Monday, July 17, 2017

The Big Sick: The Resurgence Of The Smart Rom-Com

Thanks mostly to the Marvel/DC/Superhero/sequel/prequel/spinoff/etc. state of movies right now, there has been a damn near elimination of romantic comedies. Not that long ago, Judd Apatow and crew lept onto the scene and showed us that romantic comedies don't need to be Matthew McConaughey and Kate Hudson only affairs. Rom-coms can be raunchy as well as heartfelt and sweet. Movies like Knocked Up, Forgetting Sarah Marshall, Wedding Crashers, Crazy Stupid Love, etc. gave us fresh voices and movies that were equally romantic and hilariously funny. Yet, can you remember the last time you went to the movies to see a rom-com? Silver Linings Playbook maybe? Thankfully, Judd Apatow hasn't given up on the genre and in a time when rom-coms aren't in high (or any) demand, he's one of the few directors/producers who can squeeze one through. I love little movies like The Big Sick in the middle of the summer. It gives us a nice break from the big-budget popcorn movies saturating the theaters. The Big Sick is a wonderful little film to give you that nice breath of fresh air in the midst of a loud and explosive summer.

Silicon Valley regular Kumail Nanjiani plays, well, himself in this autobiographical tale of how he met his now wife, Emily (played by Zoe Kazan). Kumail is a Pakistani man in the world of amateur comedy. He spends his nights performing at a small club with a group of friends and then on the weekends going to his parents' house on the weekend for dinner and to be introduced to a new Pakistani woman for him to marry. Unbeknownst to the family, Kumail doesn't practice his religion as they expect him to. When they send him down to the garage to pray over dessert, he sets a timer on his phone for five minutes and watches YouTube videos. He's also not into the whole "arranged marriage" thing, but cannot admit this to his family for fear of excommunication. Enter Emily. Kumail and Emily date off and on until she finds out about his lies to his family and the two break up. A few days later, Kumail receives notice that Emily is in the hospital with an infection that the doctors can't figure out what it is. She's put into a medically induced coma until they can figure it out. Kumail spends the rest of his time at the hospital with Emily's parents Beth and Terry (Holly Hunter and Ray Romano), bonding with them, realizing who he truly is inside, and falling back in love with Emily.

The reason the movie works so well to begin with is the chemistry between Kumail and Emily. Because it is based off of Nanjiani's actual relationship with his real-life wife, it feels authentic. There are no real clich├ęd rom-com tropes at work here. There are just two people having humorous conversation and falling in love a little bit at a time. I'd always said that Eternal Sunshine of the Spotless Mind was one of the most authentic portrayals of a real-life relationship, well, chalk The Big Sick up there as well. What's also great is that it stays that way for the entirety of the film. There are no big moments of unrealistic professing-my-love grandstanding. They (I assume) don't take many liberties with the relationship outside of what (again, I assume) actually happened. The biggest conflict facing the couple is Kumail's family who are very strict Muslims and can not allow Kumail to marry someone outside his religion. The conflict between losing the love of his life and losing his family drives the movie and opens characters up to heartache and pain and love. It's heartwarming and very much endearing... along with just flat out hilarious.
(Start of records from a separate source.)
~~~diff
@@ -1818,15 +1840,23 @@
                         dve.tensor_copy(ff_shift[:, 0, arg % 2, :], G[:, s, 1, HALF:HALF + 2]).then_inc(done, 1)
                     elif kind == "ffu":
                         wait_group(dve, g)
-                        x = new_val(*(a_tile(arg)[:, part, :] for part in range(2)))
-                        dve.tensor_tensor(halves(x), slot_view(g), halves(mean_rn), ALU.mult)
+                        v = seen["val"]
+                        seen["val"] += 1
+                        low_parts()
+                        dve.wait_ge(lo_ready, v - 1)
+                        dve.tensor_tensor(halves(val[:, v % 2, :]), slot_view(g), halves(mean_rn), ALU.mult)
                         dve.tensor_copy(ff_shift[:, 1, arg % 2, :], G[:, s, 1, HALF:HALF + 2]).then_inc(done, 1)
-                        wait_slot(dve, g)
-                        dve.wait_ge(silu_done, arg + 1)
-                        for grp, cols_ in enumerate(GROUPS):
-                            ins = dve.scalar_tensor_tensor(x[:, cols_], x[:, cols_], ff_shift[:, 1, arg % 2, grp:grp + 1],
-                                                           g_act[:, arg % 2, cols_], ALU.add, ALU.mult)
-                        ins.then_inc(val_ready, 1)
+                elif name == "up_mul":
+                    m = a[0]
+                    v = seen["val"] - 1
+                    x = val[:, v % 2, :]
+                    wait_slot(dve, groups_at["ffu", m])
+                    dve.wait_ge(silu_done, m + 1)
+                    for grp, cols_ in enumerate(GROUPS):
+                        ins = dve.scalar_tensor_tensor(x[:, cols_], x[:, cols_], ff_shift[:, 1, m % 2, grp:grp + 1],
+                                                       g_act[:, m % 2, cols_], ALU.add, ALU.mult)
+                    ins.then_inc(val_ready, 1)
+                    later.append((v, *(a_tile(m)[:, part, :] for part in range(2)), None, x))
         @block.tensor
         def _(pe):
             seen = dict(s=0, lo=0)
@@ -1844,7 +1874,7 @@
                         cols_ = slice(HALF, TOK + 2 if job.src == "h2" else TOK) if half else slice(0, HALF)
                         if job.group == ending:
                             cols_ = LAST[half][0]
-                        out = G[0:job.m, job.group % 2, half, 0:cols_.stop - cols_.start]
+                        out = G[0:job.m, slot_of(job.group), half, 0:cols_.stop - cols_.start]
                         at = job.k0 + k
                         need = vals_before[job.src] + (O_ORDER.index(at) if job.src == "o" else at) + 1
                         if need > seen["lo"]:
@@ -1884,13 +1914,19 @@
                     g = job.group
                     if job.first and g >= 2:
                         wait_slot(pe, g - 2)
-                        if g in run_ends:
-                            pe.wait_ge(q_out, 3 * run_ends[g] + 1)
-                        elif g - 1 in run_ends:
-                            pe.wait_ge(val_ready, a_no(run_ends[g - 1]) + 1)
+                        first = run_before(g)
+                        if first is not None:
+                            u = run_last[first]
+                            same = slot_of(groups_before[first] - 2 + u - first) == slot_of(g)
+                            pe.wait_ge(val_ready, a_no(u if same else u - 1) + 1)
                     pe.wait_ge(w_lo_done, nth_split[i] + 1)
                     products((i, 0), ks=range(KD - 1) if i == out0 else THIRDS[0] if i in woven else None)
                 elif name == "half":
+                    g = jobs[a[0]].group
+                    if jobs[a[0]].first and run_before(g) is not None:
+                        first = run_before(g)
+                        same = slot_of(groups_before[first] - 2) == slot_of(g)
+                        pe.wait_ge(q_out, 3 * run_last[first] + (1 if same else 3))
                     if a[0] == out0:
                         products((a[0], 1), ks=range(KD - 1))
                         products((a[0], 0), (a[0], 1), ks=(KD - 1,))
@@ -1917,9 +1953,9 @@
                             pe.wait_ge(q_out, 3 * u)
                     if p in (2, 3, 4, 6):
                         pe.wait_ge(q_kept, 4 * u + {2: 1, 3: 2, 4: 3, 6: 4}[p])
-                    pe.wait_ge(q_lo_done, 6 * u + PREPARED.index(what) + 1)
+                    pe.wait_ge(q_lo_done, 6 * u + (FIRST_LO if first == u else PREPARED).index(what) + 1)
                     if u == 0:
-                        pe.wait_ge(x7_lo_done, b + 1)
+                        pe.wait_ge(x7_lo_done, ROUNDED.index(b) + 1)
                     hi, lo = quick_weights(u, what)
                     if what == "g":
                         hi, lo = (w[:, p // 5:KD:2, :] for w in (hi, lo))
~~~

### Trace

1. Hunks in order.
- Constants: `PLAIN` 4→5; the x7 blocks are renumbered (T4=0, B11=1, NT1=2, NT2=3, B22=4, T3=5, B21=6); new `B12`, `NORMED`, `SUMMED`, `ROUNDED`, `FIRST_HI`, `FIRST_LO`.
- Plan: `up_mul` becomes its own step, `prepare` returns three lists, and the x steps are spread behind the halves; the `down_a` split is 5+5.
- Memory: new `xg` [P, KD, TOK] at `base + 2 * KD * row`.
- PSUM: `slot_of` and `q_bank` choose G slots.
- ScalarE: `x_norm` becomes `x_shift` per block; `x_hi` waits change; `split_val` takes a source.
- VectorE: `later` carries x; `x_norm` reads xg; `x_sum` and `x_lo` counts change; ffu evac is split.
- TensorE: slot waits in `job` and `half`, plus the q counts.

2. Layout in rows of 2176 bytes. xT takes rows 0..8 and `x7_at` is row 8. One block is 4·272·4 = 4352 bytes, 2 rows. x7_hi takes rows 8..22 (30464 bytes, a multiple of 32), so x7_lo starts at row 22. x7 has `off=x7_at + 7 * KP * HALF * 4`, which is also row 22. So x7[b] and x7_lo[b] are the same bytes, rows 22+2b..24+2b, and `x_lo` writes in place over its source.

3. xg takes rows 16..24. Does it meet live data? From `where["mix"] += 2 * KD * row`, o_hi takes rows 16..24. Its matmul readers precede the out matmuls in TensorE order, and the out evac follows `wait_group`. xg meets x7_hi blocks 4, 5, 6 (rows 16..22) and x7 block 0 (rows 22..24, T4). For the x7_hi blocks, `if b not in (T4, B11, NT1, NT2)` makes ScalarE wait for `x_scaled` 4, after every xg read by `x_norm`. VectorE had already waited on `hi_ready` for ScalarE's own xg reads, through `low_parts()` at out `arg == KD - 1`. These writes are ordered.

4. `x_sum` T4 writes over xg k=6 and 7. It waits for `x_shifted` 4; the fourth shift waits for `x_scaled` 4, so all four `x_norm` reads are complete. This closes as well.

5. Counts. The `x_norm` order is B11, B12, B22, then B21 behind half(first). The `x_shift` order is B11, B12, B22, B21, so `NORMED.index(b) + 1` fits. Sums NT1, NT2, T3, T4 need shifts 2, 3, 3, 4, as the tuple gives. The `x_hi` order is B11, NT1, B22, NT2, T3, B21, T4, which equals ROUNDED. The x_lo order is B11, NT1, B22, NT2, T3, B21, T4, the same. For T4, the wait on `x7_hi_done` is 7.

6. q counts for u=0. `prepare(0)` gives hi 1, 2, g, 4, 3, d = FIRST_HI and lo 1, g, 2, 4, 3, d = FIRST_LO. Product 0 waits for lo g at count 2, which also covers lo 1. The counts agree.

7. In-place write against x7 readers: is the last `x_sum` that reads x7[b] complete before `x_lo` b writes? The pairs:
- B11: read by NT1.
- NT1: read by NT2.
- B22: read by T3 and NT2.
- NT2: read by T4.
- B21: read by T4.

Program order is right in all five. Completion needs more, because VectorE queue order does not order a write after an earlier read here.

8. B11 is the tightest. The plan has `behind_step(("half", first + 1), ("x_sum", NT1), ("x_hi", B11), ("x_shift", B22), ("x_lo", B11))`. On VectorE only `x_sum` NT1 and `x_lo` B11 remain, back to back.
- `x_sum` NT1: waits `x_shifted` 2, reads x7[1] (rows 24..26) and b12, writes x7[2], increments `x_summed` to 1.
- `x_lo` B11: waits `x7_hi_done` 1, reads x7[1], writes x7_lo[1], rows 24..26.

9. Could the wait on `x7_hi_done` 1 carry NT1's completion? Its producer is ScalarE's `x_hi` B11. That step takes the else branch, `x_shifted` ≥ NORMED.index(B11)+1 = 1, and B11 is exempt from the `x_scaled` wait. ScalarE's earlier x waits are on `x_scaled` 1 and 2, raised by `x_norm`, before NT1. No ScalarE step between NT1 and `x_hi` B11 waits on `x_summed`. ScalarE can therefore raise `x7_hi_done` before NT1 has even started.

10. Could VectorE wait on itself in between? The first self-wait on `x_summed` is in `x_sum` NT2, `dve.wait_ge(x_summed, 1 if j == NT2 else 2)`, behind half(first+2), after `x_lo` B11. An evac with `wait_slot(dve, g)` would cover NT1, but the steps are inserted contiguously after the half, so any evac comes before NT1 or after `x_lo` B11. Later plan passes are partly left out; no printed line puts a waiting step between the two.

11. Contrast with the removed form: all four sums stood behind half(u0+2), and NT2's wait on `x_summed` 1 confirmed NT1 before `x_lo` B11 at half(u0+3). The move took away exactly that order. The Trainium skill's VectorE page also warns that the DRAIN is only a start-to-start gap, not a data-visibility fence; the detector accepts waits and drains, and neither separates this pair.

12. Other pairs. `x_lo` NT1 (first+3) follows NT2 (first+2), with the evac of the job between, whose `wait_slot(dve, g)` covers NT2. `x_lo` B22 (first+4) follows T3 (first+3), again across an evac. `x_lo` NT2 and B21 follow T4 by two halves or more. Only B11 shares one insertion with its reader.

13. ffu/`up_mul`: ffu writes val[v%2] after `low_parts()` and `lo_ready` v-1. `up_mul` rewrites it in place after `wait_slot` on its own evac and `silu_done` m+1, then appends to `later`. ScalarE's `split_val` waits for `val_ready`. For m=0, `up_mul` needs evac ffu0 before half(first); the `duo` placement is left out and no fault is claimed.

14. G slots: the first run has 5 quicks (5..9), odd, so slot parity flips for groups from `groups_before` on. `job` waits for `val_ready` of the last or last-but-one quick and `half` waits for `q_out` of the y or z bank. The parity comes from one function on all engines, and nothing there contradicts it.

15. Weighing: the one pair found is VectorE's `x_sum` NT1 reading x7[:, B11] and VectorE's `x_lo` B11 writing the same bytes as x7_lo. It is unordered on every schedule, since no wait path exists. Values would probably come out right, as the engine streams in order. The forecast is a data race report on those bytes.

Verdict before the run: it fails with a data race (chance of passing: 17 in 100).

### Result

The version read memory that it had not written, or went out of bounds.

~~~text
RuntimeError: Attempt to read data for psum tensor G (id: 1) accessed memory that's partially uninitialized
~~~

The other relationship in the film that really works well is between Kumail and Emily's parents, especially with her mother. What begins as a very toxic relationship turns into something sweet and funny. Holly Hunter nails it as the tough mom hiding her vulnerabilities. One of the best scenes in the film is when Kumail is doing stand-up and a heckler calls him "ISIS" because people in this country and genuinely morons. Beth, without even liking Kumail, near-drunkenly tries to verbally, then physically, fight the idiot. Then, there's Kumail and Terry's interactions. This is where a majority of the comedy comes from (though the scenes involving the stand up world are quite humorous too), but Kumail, who is still relatively new to comedy and Romano, a comedy veteran, steal scenes displaying their similar comedic observation stylings that the pair actually wind up being a very good match. They're both the quiet, awkward, yet hilarious comedians just trying to make it in their own respective worlds. It's through all of these relationships that makes the movie great.

The Big Sick is one of those movies that reminds us that there is entertainment and art and writing and acting and films out there that don't need to be based off of any previous source material (other than maybe, perhaps, a personal happening) to hold our interest. I'm astonished (and proud) that this film made it all the way into theaters nationwide. Nanjiani doesn't have that leading man power just yet (though he shows he has the ability) and no one in the movie is really "big enough" to draw a crowd. But, due to word of mouth, and the fact that it is a great film, we now have the opportunity to see it without having to wait for blu ray. July has provided us moviegoers with a string of great films lately, but this is one of the top films. It's a small movie that's earned its spot on the marquee, and anyone with any real heart or sense of humor will thoroughly enjoy it. It's time we make some more room at the theater for more movies just like this one.